Conhecimento (ainda) confinado

Índice de Realização Tecnológica (IRT), da ONU, avalia processos de criação, utilização e difusão de tecnologias em 72 países e sugere medidas para estimular investimentos na busca de soluções de problemas de regiões em desenvolvimento

O Relatório do Desenvolvimento Humano 2001, divulgado pela Organização das Nações Unidas (ONU), no início de julho, traz, pela primeira vez, um ranking do desenvolvimento tecnológico de 72 países, classificados a partir de um Índice de Realização Tecnológica (IRT). “O desenvolvimento humano e os avanços tecnológicos se reforçam mutuamente”, justifica o relatório.O Brasil ficou com a 43ª posição, apesar de abrigar dois dos 46 Centros Mundiais de Inovação Tecnógica – um em São Paulo e outros em Campina – identificados pela revista Wired e mencionados no relatório.
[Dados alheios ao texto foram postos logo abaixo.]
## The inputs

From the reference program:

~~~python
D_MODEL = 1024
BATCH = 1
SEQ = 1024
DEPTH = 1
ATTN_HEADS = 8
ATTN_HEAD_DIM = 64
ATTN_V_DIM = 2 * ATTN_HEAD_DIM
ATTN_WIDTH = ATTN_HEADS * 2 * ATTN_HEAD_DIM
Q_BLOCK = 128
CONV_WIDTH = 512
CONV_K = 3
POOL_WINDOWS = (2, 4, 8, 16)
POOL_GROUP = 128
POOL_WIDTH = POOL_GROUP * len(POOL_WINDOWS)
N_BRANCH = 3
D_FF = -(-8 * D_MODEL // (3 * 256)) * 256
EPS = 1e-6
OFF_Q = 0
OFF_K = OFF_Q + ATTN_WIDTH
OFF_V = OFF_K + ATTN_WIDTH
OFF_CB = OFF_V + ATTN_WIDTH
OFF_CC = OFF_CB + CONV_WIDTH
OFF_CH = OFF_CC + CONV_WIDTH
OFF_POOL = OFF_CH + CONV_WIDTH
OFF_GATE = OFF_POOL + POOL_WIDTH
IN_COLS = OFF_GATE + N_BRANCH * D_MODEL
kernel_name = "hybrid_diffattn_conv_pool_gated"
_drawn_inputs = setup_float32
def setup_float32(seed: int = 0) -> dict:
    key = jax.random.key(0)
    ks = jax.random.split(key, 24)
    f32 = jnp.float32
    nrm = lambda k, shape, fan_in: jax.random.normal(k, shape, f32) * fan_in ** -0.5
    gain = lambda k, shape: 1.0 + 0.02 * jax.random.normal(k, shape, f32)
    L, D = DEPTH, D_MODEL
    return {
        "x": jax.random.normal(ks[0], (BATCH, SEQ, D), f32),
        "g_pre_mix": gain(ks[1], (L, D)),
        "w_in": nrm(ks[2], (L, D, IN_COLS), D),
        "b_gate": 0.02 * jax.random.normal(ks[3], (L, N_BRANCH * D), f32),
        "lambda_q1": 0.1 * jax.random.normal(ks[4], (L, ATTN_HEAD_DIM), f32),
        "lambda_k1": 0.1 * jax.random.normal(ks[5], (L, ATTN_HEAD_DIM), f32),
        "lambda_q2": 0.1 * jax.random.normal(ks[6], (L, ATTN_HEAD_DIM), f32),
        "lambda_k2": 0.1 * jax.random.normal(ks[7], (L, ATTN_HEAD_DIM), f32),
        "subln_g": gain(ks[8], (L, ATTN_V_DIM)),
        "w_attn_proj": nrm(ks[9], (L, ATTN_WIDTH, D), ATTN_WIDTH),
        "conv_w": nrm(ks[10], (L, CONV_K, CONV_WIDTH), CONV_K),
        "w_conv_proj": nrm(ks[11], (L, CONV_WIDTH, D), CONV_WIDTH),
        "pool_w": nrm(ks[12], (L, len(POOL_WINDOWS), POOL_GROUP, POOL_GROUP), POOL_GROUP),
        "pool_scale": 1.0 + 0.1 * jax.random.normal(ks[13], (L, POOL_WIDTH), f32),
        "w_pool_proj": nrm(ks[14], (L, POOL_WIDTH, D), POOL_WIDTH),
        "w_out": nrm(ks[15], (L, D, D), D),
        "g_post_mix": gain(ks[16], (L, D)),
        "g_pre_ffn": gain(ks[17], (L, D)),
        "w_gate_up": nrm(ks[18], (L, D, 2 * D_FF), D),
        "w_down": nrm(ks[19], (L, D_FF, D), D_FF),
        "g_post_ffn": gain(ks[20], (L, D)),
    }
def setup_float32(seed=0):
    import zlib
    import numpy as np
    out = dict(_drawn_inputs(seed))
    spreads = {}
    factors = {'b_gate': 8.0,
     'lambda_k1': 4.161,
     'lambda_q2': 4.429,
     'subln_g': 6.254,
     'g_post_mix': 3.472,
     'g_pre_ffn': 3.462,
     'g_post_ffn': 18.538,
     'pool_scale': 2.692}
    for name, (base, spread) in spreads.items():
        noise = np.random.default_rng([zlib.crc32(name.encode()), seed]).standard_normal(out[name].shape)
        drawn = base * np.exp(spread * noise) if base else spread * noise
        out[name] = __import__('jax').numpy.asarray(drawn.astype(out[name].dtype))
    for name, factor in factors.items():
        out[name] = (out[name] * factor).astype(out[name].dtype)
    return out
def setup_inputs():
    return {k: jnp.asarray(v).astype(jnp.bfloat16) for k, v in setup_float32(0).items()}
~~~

A Wired levou em conta a presença de universidades e centros de pesquisa de nível internacional, de empresas de alta tecnologia e disponibilidade de mão de obra qualificada, entre outros critérios, para classificar estes centros numa escala de 4 a 16 pontos. São Paulo, obteve 9 pontos e Campinas 8, reforçando a liderança do país no desenvolvimento de novas tecnologias.
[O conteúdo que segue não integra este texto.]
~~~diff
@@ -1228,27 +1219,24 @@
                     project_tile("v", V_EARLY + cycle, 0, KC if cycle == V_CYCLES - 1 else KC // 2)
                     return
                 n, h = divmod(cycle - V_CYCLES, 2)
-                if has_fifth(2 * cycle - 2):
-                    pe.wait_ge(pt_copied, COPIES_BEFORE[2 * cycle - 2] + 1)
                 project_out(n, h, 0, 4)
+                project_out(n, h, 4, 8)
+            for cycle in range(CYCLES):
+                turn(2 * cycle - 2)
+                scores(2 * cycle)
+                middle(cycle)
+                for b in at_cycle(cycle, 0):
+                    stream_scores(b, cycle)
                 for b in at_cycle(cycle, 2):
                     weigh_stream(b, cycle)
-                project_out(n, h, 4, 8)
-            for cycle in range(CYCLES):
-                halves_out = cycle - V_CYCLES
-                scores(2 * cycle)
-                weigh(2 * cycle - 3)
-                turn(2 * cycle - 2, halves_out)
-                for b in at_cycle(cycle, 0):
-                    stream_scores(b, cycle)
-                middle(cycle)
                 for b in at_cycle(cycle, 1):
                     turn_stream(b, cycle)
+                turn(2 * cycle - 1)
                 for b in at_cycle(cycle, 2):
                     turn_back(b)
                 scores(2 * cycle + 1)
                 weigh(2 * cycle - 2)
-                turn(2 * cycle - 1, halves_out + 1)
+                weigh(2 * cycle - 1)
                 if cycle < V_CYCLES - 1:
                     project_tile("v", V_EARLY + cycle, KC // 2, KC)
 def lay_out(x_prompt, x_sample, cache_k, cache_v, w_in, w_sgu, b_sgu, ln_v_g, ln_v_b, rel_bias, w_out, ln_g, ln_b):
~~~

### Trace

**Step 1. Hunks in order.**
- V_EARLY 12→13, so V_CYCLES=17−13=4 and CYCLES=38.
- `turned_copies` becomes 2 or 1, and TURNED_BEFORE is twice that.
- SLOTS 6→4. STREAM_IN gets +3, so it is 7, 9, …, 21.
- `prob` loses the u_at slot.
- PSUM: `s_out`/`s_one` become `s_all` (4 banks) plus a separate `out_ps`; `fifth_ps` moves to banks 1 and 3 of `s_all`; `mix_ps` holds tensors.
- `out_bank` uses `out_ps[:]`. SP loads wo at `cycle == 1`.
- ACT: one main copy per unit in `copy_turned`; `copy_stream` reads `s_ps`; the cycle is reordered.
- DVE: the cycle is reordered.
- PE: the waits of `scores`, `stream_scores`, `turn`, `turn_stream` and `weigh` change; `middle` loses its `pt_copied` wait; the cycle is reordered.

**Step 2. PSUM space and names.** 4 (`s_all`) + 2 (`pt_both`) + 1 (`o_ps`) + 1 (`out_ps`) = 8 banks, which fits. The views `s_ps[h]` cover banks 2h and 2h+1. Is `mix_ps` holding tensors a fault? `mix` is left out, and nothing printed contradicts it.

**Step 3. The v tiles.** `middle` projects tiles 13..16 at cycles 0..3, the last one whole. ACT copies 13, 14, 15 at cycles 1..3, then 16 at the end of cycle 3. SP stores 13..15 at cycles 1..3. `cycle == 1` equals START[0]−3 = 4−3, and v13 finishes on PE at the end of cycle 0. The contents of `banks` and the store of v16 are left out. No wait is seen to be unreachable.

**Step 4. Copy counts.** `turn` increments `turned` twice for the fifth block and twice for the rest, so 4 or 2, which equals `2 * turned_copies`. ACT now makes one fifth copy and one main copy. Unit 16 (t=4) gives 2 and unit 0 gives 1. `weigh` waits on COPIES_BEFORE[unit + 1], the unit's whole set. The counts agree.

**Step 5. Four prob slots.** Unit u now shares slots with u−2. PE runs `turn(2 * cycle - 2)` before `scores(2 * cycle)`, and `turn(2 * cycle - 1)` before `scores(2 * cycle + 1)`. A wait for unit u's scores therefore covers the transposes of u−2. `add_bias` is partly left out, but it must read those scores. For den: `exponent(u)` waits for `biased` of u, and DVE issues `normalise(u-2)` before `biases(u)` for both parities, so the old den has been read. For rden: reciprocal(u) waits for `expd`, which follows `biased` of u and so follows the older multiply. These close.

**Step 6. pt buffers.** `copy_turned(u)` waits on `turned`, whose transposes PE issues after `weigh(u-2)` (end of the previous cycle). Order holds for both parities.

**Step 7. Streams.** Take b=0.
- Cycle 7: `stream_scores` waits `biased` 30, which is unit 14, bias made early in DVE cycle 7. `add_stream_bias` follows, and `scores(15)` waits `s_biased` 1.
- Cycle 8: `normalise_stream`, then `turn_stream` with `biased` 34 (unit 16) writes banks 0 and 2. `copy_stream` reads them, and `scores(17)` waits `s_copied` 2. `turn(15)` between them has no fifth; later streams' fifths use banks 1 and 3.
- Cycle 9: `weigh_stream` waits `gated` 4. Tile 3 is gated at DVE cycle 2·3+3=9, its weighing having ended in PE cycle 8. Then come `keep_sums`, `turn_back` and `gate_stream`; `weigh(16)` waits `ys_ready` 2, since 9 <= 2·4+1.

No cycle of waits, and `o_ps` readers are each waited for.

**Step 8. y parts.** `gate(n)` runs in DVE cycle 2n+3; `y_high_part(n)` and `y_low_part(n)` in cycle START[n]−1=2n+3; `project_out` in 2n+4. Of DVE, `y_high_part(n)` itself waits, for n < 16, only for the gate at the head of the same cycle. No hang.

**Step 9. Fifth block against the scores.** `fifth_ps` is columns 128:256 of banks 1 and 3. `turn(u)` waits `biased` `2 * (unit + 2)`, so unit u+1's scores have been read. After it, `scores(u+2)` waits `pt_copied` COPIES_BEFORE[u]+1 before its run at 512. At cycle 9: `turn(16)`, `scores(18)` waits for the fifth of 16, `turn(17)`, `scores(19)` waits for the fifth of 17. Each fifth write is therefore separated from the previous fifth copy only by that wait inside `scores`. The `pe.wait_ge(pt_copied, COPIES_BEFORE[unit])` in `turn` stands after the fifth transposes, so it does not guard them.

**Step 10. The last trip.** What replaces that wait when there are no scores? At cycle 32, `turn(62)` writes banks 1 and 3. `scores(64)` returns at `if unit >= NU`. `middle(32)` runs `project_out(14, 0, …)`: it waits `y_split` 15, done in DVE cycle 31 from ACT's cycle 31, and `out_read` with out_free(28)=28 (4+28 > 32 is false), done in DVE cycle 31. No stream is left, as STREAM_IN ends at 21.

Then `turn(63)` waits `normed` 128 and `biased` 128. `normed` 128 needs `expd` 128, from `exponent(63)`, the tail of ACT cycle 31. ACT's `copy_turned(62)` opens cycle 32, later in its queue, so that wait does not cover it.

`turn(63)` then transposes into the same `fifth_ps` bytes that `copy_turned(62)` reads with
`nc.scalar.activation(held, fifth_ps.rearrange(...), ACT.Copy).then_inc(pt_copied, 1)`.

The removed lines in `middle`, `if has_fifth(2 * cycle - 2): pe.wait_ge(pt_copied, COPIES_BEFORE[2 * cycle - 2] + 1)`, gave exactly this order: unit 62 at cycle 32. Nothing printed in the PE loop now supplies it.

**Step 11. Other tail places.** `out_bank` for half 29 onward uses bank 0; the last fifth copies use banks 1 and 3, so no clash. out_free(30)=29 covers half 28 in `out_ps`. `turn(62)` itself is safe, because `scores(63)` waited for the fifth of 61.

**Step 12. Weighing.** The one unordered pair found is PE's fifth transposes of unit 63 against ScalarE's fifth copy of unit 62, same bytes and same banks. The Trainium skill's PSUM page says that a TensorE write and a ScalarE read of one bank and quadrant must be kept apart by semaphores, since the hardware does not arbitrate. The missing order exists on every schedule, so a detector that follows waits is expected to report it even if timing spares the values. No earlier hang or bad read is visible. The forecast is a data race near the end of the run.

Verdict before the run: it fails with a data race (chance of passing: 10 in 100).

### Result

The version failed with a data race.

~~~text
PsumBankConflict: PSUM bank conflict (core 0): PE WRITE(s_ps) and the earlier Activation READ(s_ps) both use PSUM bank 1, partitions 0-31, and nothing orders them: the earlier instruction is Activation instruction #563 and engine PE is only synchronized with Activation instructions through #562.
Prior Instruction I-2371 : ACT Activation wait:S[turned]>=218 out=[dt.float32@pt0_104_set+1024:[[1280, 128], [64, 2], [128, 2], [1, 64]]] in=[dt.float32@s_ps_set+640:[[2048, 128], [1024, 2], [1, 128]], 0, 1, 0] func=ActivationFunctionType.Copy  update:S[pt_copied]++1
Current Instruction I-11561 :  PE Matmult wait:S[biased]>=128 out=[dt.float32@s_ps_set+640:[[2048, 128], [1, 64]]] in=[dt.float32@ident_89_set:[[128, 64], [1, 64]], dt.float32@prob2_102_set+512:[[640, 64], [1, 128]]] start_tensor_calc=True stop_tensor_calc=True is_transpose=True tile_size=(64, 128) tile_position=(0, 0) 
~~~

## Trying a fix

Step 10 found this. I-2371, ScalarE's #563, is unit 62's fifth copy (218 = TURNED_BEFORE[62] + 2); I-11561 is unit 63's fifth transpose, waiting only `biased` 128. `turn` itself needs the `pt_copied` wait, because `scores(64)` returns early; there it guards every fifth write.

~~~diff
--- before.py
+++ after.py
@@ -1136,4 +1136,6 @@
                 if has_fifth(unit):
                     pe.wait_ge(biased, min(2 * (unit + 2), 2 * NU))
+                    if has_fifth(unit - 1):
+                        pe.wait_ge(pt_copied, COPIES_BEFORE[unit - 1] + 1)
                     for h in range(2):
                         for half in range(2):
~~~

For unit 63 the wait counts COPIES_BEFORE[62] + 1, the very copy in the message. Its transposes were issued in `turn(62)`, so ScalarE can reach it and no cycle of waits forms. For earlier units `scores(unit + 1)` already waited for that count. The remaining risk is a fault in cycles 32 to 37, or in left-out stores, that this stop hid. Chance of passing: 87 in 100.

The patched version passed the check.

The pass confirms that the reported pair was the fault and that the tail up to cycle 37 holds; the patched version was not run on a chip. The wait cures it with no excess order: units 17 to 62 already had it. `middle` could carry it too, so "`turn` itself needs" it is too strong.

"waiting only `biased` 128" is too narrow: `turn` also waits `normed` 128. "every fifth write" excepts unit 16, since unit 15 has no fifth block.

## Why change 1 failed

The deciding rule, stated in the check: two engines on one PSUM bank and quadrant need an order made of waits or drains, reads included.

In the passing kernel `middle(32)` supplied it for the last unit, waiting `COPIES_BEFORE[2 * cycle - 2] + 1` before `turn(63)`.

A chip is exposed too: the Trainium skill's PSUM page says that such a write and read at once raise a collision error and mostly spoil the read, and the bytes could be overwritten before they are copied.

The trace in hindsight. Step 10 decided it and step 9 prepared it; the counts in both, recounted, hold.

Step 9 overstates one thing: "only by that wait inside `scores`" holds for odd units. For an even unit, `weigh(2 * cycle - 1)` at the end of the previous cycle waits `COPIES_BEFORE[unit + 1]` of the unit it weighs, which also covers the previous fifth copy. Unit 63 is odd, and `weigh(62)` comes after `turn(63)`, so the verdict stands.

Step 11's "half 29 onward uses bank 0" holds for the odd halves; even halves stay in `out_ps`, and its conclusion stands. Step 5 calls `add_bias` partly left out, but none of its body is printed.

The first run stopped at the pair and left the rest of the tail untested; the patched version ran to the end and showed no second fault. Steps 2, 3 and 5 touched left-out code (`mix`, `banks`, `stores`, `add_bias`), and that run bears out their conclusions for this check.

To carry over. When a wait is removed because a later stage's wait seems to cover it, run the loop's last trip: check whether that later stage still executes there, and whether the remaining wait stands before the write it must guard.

A ONU ressalva, no entanto, que o IRT não mede o poderio tecnológico. Leva em conta o processo de criação, utilização e, sobretudo, o de difusão de tecnologias, quesito que compromete a participação relativa de países em desenvolvimento no Índice, particularmente, a do Brasil. O IRT foi construído a partir da média ponderada de quatro indicadores: o da criação de tecnologia, medido pelo número de patentes concedidas aos residentes e pela receita externa per capita obtida com patentes e licenciamentos; o da difusão de inovações recentes, que considera o número de sites na Internet per capita e a proporção de exportações de tecnologia sobre o total das exportações do país; a difusão de inovações anteriores, que leva em conta o número de telefones fixos, celulares e o consumo de energia elétrica per capita; e o indicador de capacitação humana, que mede a escolaridade da população e a taxa bruta de matrículas nos cursos científicos de terceiro grau.
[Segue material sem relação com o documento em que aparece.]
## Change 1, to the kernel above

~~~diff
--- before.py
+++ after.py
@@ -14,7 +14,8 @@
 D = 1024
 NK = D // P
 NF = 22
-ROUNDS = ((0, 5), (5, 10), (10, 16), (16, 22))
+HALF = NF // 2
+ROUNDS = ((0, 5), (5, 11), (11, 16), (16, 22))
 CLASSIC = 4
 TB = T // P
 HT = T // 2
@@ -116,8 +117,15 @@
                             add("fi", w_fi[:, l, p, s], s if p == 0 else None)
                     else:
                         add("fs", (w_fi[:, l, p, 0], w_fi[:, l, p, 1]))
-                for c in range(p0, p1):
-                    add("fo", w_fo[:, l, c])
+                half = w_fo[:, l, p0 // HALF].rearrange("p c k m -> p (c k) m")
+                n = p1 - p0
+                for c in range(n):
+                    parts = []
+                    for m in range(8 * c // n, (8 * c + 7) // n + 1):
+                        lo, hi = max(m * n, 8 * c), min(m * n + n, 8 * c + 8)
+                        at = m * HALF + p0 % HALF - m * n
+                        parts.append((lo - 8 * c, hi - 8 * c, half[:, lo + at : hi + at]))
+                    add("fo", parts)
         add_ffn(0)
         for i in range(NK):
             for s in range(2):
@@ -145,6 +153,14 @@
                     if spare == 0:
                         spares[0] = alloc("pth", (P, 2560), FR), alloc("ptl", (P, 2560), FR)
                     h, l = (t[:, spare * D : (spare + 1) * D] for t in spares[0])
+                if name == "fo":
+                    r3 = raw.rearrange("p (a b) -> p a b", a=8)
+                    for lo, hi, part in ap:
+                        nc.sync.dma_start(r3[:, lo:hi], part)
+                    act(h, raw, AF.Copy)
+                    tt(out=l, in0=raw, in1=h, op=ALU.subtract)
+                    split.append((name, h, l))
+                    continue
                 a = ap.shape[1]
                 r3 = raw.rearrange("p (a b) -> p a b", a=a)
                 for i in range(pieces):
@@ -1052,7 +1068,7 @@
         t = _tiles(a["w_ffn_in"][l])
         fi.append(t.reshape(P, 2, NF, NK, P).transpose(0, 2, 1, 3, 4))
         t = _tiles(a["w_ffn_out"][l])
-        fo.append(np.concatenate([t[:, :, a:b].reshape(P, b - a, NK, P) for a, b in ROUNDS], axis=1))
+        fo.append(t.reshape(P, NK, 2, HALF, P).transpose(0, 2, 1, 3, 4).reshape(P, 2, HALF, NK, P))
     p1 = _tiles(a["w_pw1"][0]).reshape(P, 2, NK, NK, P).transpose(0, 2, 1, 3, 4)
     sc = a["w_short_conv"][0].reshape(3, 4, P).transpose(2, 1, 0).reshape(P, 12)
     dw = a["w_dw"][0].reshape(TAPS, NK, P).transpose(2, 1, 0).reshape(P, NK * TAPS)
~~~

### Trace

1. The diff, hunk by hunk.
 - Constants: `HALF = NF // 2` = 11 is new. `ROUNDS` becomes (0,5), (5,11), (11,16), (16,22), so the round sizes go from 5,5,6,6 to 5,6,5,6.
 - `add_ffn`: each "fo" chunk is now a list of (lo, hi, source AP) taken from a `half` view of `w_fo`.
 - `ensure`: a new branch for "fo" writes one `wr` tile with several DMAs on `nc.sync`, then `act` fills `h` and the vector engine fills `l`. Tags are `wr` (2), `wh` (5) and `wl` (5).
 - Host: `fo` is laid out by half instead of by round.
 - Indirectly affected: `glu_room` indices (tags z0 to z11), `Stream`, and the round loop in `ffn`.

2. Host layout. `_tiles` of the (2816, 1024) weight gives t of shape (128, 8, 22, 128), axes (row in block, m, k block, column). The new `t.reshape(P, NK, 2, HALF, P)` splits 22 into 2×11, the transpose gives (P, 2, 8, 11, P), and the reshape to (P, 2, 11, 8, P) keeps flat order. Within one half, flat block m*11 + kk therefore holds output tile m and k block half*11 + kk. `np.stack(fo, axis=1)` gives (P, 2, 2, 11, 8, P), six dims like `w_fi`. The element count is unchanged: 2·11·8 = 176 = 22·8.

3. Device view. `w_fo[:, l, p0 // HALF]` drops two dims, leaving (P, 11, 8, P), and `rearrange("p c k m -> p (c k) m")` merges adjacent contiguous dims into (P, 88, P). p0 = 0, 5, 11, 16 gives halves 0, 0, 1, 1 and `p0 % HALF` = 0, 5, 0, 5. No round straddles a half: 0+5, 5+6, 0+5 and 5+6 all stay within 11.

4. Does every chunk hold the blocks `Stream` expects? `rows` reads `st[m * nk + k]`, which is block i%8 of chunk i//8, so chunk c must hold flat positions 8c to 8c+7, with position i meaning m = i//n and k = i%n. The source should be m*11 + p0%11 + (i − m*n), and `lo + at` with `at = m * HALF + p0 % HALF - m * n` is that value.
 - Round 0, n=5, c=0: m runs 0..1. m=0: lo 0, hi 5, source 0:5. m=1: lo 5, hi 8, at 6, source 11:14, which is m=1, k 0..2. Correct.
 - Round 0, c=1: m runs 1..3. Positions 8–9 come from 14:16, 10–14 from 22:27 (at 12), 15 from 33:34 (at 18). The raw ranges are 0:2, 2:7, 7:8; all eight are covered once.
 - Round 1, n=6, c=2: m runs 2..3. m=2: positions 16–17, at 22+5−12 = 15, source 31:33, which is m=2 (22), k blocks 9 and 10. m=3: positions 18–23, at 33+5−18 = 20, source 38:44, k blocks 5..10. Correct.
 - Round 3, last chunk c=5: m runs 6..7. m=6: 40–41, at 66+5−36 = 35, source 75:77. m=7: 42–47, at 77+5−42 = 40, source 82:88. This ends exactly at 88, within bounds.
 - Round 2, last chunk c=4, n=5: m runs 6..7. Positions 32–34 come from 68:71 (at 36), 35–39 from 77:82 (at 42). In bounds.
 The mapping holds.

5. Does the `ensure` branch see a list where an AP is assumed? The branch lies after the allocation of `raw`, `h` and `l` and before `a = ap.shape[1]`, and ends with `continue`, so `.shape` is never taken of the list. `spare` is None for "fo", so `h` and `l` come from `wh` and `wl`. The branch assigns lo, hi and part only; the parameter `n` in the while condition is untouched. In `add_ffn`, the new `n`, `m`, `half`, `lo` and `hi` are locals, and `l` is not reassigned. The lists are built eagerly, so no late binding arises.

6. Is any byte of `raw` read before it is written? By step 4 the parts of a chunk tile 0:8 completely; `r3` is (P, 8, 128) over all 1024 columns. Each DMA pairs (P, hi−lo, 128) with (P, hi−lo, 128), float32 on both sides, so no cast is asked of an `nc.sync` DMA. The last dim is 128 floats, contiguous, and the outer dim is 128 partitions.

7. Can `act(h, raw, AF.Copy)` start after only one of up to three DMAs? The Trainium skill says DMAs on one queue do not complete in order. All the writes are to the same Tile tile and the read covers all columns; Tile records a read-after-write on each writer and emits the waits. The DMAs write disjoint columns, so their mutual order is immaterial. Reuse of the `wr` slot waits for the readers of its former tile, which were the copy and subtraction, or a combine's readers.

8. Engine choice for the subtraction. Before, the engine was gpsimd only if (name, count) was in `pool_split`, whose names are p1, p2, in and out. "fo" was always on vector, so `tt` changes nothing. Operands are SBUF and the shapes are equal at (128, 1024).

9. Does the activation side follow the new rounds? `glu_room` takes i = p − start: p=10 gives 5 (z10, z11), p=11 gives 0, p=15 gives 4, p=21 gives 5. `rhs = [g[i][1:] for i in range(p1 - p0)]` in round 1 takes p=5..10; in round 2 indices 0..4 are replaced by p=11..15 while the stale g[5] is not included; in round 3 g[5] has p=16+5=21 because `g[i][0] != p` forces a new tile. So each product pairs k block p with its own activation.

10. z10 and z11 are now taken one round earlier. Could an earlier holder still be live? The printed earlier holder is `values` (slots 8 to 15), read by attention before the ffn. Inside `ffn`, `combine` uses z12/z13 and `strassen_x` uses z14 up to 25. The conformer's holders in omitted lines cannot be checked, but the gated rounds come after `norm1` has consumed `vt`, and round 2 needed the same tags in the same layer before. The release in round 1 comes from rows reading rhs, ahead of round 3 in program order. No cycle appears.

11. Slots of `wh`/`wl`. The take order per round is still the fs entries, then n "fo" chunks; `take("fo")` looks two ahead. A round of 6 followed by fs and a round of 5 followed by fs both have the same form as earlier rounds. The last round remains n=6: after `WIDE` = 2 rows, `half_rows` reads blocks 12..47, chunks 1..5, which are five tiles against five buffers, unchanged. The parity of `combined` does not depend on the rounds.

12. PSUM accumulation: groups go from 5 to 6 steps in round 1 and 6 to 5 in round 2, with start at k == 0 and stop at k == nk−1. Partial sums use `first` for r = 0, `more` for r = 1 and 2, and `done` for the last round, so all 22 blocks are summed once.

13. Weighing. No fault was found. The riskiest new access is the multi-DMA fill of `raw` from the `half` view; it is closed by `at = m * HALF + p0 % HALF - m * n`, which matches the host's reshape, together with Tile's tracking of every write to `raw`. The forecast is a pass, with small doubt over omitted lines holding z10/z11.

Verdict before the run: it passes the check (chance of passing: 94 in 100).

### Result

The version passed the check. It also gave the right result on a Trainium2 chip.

Os 72 países analisados foram classificados, em função de sua posição relativa, como Líderes, Líderes Potenciais, Seguidores Dinâmicos e Marginalizados. A Finlândia obteve o primeiro lugar, encabeçando a lista de 18 países qualificados como Líderes do desenvolvimento tecnológico. Bateu os Estados Unidos, por registrar um número maior de acessos à Internet e de indivíduos com formação em ciência avançada. O Brasil ficou entre os 26 países considerados Seguidores Dinâmicos, ao lado da Índia, China, Colômbia e Irã. A Argentina, 34ª colocada, foi alinhada aos 19 Líderes Potenciais, junto com o México.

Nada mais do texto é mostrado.